Majority of people practicing yoga today believe that yoga started its way in Russia with opening of modern clubs or popular fitness centers, and have no idea that there was, for example, the Yoga Association of the USSR. Yoga was spreading in the Russian Empire and the USSR until the 1970s, when all the oriental practices were banned in the Soviet Union.
However, in spite of that thousands of people in different regions of the country went on practicing yoga, and yogic life brimmed with a variety of events.
Russian people were interested in yoga even before the revolution of 1917. In the Soviet era it was not safe to practice yoga because it was ideologically forbidden, but nevertheless there were enthusiasts who learned and mastered yogic techniques with the help of few remaining books and samizdat (underground press) copies.

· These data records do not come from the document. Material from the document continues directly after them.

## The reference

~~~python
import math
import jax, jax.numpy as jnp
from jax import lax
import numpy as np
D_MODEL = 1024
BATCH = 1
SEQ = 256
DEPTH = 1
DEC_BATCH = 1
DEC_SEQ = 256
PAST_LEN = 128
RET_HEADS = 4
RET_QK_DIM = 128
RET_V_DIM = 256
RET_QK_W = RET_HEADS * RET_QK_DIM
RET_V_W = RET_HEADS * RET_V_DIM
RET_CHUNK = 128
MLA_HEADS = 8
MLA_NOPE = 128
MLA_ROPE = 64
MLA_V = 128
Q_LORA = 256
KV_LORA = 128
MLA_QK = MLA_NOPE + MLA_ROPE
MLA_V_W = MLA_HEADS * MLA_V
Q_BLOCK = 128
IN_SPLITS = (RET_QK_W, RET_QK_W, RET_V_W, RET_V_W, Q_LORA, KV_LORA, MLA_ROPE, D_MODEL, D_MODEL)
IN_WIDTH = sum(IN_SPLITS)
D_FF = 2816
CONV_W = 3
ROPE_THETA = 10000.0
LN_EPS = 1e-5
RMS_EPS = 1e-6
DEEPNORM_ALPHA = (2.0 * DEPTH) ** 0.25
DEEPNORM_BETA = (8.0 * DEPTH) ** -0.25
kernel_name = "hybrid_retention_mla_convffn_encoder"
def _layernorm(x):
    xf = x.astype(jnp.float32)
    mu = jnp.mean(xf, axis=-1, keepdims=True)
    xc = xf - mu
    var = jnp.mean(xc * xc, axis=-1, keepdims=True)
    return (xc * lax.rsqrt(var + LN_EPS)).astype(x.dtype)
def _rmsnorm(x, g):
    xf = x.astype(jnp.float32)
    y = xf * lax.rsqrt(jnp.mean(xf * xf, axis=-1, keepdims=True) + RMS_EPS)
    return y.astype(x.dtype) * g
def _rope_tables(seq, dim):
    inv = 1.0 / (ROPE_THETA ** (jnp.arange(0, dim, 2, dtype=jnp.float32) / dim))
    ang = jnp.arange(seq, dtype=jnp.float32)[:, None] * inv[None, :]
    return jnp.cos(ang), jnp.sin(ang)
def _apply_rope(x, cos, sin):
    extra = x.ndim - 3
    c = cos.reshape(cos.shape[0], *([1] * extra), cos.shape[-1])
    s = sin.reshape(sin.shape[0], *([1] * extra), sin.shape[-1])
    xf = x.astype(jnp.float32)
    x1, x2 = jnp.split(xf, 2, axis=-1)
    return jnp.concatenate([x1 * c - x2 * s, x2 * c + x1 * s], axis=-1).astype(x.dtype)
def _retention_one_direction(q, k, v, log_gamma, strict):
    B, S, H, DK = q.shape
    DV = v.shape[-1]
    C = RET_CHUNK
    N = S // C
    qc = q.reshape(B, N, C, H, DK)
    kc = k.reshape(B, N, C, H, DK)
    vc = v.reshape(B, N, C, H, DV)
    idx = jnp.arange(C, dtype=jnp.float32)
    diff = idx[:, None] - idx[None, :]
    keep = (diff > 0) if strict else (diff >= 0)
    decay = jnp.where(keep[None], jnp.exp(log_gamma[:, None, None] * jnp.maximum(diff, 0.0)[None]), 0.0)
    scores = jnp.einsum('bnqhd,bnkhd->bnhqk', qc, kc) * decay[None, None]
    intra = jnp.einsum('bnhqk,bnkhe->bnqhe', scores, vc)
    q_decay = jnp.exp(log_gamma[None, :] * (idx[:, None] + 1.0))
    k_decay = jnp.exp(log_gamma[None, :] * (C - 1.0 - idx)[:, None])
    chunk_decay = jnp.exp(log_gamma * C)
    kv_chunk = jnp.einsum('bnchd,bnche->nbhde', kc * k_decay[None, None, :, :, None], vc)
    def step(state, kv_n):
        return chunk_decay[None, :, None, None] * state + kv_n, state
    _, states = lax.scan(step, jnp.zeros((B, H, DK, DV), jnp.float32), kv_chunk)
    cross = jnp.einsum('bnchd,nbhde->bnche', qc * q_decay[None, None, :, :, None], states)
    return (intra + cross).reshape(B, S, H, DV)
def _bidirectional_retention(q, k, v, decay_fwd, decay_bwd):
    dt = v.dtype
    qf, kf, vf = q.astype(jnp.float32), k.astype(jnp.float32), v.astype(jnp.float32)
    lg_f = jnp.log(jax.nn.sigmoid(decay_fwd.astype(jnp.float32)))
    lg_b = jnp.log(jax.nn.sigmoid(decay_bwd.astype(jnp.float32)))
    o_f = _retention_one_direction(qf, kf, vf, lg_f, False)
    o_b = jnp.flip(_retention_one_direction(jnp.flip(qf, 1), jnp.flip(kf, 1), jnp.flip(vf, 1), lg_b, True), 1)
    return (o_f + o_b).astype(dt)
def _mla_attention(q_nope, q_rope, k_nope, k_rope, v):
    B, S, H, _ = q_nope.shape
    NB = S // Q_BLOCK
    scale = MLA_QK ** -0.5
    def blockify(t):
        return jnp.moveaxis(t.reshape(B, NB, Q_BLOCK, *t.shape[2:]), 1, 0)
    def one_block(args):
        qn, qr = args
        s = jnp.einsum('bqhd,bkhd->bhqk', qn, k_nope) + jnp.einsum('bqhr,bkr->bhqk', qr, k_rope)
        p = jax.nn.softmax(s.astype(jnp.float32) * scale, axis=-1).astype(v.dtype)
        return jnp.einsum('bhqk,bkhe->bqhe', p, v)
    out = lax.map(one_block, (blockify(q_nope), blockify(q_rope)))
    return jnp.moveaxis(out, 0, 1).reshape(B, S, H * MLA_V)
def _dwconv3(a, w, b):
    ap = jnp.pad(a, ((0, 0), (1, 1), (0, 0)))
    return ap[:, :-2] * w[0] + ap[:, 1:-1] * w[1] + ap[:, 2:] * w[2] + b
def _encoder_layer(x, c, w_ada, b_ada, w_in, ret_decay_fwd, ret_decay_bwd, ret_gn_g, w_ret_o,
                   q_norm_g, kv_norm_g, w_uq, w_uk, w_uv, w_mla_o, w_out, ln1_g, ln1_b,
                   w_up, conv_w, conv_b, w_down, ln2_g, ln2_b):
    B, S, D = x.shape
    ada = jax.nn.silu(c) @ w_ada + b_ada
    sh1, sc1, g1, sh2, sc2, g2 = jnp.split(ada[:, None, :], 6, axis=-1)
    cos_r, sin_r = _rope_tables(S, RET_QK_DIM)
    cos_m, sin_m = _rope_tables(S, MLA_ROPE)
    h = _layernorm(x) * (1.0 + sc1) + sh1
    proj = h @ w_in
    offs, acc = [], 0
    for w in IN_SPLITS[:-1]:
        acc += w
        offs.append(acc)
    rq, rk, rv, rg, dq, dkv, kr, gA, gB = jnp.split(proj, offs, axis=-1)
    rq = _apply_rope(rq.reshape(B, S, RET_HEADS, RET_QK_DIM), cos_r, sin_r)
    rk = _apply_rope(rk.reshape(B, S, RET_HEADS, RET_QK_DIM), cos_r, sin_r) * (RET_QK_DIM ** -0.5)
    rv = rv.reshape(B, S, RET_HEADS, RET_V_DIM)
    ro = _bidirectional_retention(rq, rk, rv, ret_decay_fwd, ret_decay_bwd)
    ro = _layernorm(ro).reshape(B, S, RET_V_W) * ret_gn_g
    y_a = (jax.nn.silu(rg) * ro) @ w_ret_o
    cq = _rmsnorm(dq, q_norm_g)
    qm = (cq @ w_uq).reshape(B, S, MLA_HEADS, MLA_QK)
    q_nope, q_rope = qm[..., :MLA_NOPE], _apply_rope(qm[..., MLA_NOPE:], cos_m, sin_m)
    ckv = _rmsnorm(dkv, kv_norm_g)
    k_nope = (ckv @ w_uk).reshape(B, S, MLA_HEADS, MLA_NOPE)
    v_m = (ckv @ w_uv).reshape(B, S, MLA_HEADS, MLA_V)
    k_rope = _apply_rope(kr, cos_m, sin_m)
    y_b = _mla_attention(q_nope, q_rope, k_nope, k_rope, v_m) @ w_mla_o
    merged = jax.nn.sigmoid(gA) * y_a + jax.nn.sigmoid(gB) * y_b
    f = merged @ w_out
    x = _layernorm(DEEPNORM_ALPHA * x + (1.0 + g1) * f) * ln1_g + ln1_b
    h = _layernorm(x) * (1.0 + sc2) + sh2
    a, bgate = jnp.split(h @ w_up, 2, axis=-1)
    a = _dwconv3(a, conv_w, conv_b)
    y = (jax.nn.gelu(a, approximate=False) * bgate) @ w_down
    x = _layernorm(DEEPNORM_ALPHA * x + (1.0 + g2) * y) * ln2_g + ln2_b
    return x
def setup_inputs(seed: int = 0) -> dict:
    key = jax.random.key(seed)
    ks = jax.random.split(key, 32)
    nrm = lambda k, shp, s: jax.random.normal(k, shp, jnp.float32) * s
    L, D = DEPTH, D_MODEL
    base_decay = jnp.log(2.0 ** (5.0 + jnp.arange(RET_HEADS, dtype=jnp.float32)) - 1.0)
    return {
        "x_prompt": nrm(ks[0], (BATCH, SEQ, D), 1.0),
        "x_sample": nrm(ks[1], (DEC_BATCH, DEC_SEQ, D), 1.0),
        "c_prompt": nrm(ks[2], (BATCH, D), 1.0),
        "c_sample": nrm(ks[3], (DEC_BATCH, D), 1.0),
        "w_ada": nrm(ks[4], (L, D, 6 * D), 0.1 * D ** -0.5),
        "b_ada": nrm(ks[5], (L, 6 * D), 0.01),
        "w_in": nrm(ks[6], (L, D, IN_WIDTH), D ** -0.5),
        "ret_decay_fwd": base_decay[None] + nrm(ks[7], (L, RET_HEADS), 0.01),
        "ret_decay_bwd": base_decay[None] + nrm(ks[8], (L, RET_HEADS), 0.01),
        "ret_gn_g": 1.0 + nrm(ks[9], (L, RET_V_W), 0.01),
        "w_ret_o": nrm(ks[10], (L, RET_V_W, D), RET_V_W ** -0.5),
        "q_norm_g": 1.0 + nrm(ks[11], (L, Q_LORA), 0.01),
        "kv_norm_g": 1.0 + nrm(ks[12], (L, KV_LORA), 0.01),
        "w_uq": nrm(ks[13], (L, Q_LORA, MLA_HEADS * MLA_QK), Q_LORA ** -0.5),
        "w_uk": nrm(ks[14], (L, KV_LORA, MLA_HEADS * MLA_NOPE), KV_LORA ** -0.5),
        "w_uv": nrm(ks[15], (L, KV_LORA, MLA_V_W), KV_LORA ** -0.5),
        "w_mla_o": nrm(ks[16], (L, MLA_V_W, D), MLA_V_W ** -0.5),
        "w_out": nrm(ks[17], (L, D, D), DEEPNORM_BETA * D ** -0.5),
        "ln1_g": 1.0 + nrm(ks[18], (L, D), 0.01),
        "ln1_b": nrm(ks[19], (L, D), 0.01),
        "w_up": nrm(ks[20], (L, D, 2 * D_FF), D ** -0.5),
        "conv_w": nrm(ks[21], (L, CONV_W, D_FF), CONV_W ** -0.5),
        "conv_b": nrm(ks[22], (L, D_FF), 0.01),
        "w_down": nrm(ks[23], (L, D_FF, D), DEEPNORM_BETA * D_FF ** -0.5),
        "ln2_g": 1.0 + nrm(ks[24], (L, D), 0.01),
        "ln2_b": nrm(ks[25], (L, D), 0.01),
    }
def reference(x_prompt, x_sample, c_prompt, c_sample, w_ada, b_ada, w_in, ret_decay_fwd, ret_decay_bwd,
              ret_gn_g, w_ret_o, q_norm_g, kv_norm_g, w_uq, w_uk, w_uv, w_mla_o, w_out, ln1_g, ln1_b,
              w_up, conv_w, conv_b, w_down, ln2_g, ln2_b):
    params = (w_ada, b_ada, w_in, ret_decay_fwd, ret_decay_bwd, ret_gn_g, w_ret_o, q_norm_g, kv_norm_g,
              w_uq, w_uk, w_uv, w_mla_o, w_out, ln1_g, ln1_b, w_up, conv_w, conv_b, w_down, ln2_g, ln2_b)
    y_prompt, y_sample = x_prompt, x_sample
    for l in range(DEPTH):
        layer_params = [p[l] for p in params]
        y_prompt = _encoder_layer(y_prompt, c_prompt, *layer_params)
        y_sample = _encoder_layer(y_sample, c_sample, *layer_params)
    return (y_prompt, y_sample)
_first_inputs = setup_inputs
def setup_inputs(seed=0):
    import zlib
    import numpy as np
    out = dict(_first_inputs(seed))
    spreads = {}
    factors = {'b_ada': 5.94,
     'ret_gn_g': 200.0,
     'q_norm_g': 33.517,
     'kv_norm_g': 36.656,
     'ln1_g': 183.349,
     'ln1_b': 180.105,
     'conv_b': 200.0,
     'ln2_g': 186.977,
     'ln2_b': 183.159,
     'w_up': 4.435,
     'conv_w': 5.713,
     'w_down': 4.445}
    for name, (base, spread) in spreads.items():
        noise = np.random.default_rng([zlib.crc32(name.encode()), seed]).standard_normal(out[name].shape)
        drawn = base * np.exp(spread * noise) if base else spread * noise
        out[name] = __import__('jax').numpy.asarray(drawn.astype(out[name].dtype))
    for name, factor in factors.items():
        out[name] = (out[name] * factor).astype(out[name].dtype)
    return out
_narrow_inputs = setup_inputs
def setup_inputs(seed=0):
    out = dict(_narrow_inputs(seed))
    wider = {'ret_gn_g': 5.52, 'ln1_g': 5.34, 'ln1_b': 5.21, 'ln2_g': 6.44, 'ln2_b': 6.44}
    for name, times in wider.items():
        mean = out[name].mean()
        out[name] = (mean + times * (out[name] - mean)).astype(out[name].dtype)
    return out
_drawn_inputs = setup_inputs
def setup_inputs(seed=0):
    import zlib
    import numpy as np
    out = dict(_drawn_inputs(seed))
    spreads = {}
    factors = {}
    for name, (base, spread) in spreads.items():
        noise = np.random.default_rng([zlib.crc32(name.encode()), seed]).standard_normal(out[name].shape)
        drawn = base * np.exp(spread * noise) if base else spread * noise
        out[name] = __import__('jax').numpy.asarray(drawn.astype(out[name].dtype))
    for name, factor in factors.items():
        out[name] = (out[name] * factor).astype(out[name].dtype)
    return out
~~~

Boris Leonidovich Smirnov (1891 — 1967) was a well-known doctor and an expert in foreign languages. As a youth he was fond of oriental philosophy. After giving a lecture on thought transfer in Kiev in 1930 he was exiled for a few years to Yoshkar Ola. In the evening of his life, when seriously ill and resigned, he translated Mahabharata into Russian. The quality of his translation is highly appreciated by experts.
The writer and journalist Victor Ivanovich Voronin authored a cycle of articles on hatha yoga in the Science and Life journal in 1980 and 1981 and wrote a book on hatha yoga later.
The inventor engineer in the rocketry field Jan Ivanovich Koltunov (born in 1927) was fond of sports starting from his young years. When a student of the Moscow Aviation Institute, he became the master of sports and got interested in self-improvement in a broader sense of this word and that logically led him to yoga and Wushu. Just like many engineers in those years he spent lots of months on test ranges with irregular and very intense working hours. Exercising and yoga helped him to sustain this pressure. After the age of 50 years he felt the call for sharing his practical experience in self-improvement and health enhancement with other people and founded a health group based on meditative jogging, yoga and wushu in Bolshevo near Moscow and then a club (naturally, named Cosmos), which was an escalating success and attracted hundreds, and at times even over a thousand people. In this regard he was expelled from the Communist Party of the USSR in 1983, and fired from his work with a note of political unreliability, which left him unemployed for the next 3.5 years. After Perestroika he recommenced club lessons and participated in organizing and holding over 20 rallies, propagated the club’s practices in person and in the press, aspired to create a social movement and founded branches in other cities and areas of the USSR, including Ukraine and Kazakhstan.
Gennady Grigoryevich Statsenko founded Yoga School in Moscow in 1963. It was followed with opening Yoga Academy – a higher professional educational institution in 1989. The Yoga Academy was renamed into the Yoga Guru Ar Santem Institute in 1994.